The electrophysiology effects of sevoflurane have not been described completely. Compared to isoflurane or desflurane, sevoflurane has minimal effects on heart rate or sympathetic nerve activity, both of which increase during isoflurane or desflurane inhalation. Sevoflurane depresses the inward sodium and calcium currents and markedly suppresses the delayed outward rectifier K+current. [21,22]During the experimental conditions of the study that showed K+current inhibition, the slowly activating component (IKs) was predominantly expressed. The inwardly rectifying K+current was, in contrast, only slightly reduced by sevoflurane. Prolongation and reduction of action-potential duration both have been observed by different investigators. [19,22,23]In any event, the QT-interval prolongation noted in our patient throughout sevoflurane inhalation does not necessarily imply an increased risk of polymorphic VT. Amiodarone, for example, prolongs the QT interval but rarely produces torsades de pointes. [24,25]

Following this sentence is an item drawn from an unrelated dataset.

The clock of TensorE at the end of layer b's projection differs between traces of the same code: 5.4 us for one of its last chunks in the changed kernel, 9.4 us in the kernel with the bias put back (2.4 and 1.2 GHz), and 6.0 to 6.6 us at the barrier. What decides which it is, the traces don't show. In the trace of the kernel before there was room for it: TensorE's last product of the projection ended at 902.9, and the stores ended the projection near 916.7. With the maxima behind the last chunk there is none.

Despite the relatively uneventful course of our patient and the favorable response of potentially dangerous arrhythmias to intravenous labetalol boluses, we were prepared to provide a variety of other therapeutic interventions. A transcutaneous pacemaker/defibrillator was present in the room, and conductive pads were placed on the patient. Had bradycardia, which increases the risk of malignant arrhythmias in patients with long QT syndrome, occurred, pacing was instantly available. Intravenous magnesium was readily accessible, and intravenous amiodarone was contemplated as pharmacologic therapy if malignant arrhythmias became incessant. However, the role of magnesium and amiodarone therapy in idiopathic long QT syndrome is not as well defined as it is in cases of drug-induced acquired long QT syndrome.
In our patient, the diagnosis of long QT syndrome was established based on published probability criteria. In the absence of syncope or classic torsades de pointes, however, our diagnosis must be considered presumptive. Certainly, if the diagnosis of long QT syndrome was incorrect, the clinical implications of QT-interval prolongation by sevoflurane would be altered. Only when other patients with long QT syndromes are anesthetized with sevoflurane will confirmation of our findings be possible.
In summary, sevoflurane administered at concentrations ranging from 1.2 to 1.8% prolonged QT interval in a patient with long QT syndrome. Despite this prolongation, ventricular arrhythmias never occurred during inhalation of sevoflurane and only appeared during periods of intense stimulation and enhanced sympathetic tone. The prolongation of QTc by sevoflurane, however, is disturbing and suggests that, until further data are available, the drug should be administered with caution in patients with idiopathic and acquired long QT syndrome.